• [Task directions]:
Count the lines containing "covers" in the entries underneath, and state that count without anything else.

• [Input]:
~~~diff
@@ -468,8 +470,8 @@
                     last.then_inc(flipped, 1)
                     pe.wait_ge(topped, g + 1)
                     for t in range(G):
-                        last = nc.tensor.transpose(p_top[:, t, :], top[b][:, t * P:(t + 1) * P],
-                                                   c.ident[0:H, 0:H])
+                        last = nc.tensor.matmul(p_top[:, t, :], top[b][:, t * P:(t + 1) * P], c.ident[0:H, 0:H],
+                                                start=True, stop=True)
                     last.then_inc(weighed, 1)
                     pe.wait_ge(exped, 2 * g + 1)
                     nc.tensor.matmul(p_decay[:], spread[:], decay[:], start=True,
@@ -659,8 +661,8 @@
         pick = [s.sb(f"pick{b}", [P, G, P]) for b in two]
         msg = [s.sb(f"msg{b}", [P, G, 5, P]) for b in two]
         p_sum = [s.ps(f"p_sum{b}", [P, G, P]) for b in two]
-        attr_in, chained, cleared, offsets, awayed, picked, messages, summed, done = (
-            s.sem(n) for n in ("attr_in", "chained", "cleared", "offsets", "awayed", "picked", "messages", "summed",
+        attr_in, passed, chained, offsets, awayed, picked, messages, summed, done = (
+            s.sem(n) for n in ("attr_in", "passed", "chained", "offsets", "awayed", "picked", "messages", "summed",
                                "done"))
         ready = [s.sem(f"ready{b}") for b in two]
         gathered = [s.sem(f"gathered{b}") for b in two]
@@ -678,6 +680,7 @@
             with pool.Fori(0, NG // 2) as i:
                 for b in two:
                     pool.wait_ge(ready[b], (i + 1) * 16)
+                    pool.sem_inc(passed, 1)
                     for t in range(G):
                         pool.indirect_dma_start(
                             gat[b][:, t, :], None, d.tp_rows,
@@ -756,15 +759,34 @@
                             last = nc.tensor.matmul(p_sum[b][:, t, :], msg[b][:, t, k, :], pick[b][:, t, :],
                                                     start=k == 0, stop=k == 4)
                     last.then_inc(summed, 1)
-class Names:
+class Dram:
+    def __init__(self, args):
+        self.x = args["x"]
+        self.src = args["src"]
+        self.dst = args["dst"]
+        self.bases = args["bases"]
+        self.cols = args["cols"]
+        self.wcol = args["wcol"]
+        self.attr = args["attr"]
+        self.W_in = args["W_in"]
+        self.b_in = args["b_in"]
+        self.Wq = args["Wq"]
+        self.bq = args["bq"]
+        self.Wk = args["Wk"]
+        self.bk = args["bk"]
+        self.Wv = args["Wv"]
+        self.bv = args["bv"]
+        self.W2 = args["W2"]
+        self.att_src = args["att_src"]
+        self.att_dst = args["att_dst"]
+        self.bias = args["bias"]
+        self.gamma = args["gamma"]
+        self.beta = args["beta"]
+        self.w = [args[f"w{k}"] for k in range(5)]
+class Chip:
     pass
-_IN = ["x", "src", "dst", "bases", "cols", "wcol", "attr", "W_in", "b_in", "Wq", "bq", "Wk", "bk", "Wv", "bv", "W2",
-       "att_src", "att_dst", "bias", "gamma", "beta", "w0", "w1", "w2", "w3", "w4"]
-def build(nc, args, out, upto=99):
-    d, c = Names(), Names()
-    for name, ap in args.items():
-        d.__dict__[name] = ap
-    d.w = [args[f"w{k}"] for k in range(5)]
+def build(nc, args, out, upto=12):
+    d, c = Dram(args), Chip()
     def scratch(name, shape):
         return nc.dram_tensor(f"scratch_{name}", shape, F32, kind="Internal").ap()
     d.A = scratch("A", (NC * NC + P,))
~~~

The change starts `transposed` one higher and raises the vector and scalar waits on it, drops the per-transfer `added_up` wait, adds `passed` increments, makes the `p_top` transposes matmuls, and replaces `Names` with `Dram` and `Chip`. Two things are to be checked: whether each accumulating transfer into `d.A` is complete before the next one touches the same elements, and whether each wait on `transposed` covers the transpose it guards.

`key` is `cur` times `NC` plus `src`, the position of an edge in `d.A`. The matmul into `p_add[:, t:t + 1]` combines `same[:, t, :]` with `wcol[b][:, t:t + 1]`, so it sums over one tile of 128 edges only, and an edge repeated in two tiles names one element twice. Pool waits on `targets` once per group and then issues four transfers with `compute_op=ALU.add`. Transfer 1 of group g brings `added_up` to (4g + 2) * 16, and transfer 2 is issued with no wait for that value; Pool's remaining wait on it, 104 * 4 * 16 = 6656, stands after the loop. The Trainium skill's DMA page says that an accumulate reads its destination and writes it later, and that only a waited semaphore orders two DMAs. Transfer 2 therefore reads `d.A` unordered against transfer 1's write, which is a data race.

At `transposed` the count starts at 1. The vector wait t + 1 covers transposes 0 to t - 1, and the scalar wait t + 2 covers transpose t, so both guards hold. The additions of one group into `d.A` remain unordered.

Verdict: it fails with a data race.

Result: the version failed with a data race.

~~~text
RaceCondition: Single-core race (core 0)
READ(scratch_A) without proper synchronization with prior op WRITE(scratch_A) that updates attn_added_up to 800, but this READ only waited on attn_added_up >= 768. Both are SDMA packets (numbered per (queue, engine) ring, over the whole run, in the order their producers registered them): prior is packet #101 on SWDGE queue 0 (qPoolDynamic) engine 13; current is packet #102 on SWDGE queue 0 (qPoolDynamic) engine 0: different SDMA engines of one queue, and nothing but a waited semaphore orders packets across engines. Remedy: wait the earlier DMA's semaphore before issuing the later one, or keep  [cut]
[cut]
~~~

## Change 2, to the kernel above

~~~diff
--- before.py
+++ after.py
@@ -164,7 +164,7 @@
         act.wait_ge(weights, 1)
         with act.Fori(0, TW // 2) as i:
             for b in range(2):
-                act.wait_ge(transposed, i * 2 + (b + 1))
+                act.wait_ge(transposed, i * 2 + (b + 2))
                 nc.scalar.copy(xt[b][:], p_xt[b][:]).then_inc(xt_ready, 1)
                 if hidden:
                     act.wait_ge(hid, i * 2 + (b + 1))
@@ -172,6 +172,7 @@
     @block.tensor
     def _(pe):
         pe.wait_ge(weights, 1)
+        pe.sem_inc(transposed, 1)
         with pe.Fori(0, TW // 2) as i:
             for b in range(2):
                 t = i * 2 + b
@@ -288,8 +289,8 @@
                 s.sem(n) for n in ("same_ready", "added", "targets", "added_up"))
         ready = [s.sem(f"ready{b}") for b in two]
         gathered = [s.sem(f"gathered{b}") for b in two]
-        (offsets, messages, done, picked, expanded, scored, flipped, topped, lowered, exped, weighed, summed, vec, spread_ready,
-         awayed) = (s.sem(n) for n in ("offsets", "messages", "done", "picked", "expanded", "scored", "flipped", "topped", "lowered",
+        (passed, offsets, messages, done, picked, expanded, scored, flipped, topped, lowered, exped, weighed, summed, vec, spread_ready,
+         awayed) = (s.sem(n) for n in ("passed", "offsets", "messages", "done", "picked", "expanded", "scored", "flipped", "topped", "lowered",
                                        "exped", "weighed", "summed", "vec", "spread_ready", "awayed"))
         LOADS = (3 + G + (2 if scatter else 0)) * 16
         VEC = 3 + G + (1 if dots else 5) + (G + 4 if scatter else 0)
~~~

* * *

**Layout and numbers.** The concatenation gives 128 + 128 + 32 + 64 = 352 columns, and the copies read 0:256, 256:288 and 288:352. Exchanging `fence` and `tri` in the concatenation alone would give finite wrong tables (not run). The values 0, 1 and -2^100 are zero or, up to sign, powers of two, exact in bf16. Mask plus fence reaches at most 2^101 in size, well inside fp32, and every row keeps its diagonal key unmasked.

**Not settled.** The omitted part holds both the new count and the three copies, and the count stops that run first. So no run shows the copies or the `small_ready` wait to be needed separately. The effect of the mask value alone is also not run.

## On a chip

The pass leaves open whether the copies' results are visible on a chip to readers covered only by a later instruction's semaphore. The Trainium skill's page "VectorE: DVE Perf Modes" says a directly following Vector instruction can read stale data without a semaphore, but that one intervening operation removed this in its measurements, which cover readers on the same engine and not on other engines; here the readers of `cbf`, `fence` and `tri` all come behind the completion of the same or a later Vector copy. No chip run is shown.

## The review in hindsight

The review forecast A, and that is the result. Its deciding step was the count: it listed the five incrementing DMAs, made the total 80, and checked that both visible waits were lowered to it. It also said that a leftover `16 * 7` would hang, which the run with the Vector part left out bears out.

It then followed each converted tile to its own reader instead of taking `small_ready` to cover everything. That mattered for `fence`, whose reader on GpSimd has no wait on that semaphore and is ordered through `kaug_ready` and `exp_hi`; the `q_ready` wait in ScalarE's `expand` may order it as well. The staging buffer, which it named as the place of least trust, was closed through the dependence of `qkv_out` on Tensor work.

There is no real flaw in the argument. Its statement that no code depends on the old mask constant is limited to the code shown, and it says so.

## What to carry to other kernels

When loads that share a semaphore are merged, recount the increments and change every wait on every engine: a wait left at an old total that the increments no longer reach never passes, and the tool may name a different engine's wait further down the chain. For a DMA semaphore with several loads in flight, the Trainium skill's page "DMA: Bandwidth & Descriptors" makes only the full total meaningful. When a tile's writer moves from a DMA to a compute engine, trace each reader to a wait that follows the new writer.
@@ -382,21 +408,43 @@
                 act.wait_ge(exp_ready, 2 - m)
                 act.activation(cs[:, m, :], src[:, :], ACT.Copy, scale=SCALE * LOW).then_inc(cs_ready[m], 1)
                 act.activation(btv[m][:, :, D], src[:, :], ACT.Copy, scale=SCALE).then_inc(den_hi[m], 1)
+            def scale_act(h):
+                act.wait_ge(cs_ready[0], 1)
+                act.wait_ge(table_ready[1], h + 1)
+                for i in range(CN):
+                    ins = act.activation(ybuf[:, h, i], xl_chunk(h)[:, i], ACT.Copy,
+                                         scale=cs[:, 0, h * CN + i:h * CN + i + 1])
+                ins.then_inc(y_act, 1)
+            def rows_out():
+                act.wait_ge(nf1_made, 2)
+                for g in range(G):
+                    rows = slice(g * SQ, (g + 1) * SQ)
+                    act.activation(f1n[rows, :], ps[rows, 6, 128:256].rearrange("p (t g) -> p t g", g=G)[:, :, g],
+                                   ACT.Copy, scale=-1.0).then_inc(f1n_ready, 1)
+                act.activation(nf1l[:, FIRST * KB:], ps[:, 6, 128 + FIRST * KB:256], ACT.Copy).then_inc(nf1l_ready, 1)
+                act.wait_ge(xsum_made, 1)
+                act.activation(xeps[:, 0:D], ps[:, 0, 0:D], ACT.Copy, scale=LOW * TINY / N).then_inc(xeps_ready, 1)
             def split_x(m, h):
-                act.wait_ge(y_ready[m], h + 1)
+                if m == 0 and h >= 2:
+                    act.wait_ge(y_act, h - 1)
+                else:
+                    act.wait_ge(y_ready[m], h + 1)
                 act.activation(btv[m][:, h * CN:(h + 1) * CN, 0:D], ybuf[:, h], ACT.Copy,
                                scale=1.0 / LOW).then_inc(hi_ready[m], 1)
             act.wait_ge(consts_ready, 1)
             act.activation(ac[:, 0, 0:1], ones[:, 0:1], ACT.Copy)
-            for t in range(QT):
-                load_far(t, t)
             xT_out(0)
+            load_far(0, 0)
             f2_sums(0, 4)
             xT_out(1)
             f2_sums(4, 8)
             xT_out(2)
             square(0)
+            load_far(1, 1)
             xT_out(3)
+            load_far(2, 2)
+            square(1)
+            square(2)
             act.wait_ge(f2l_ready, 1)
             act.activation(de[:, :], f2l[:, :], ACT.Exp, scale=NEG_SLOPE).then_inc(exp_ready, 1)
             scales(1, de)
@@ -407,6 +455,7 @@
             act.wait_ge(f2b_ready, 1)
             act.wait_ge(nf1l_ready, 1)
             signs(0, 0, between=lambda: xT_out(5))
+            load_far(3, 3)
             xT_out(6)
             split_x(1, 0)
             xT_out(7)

• [Answer to this task]:
2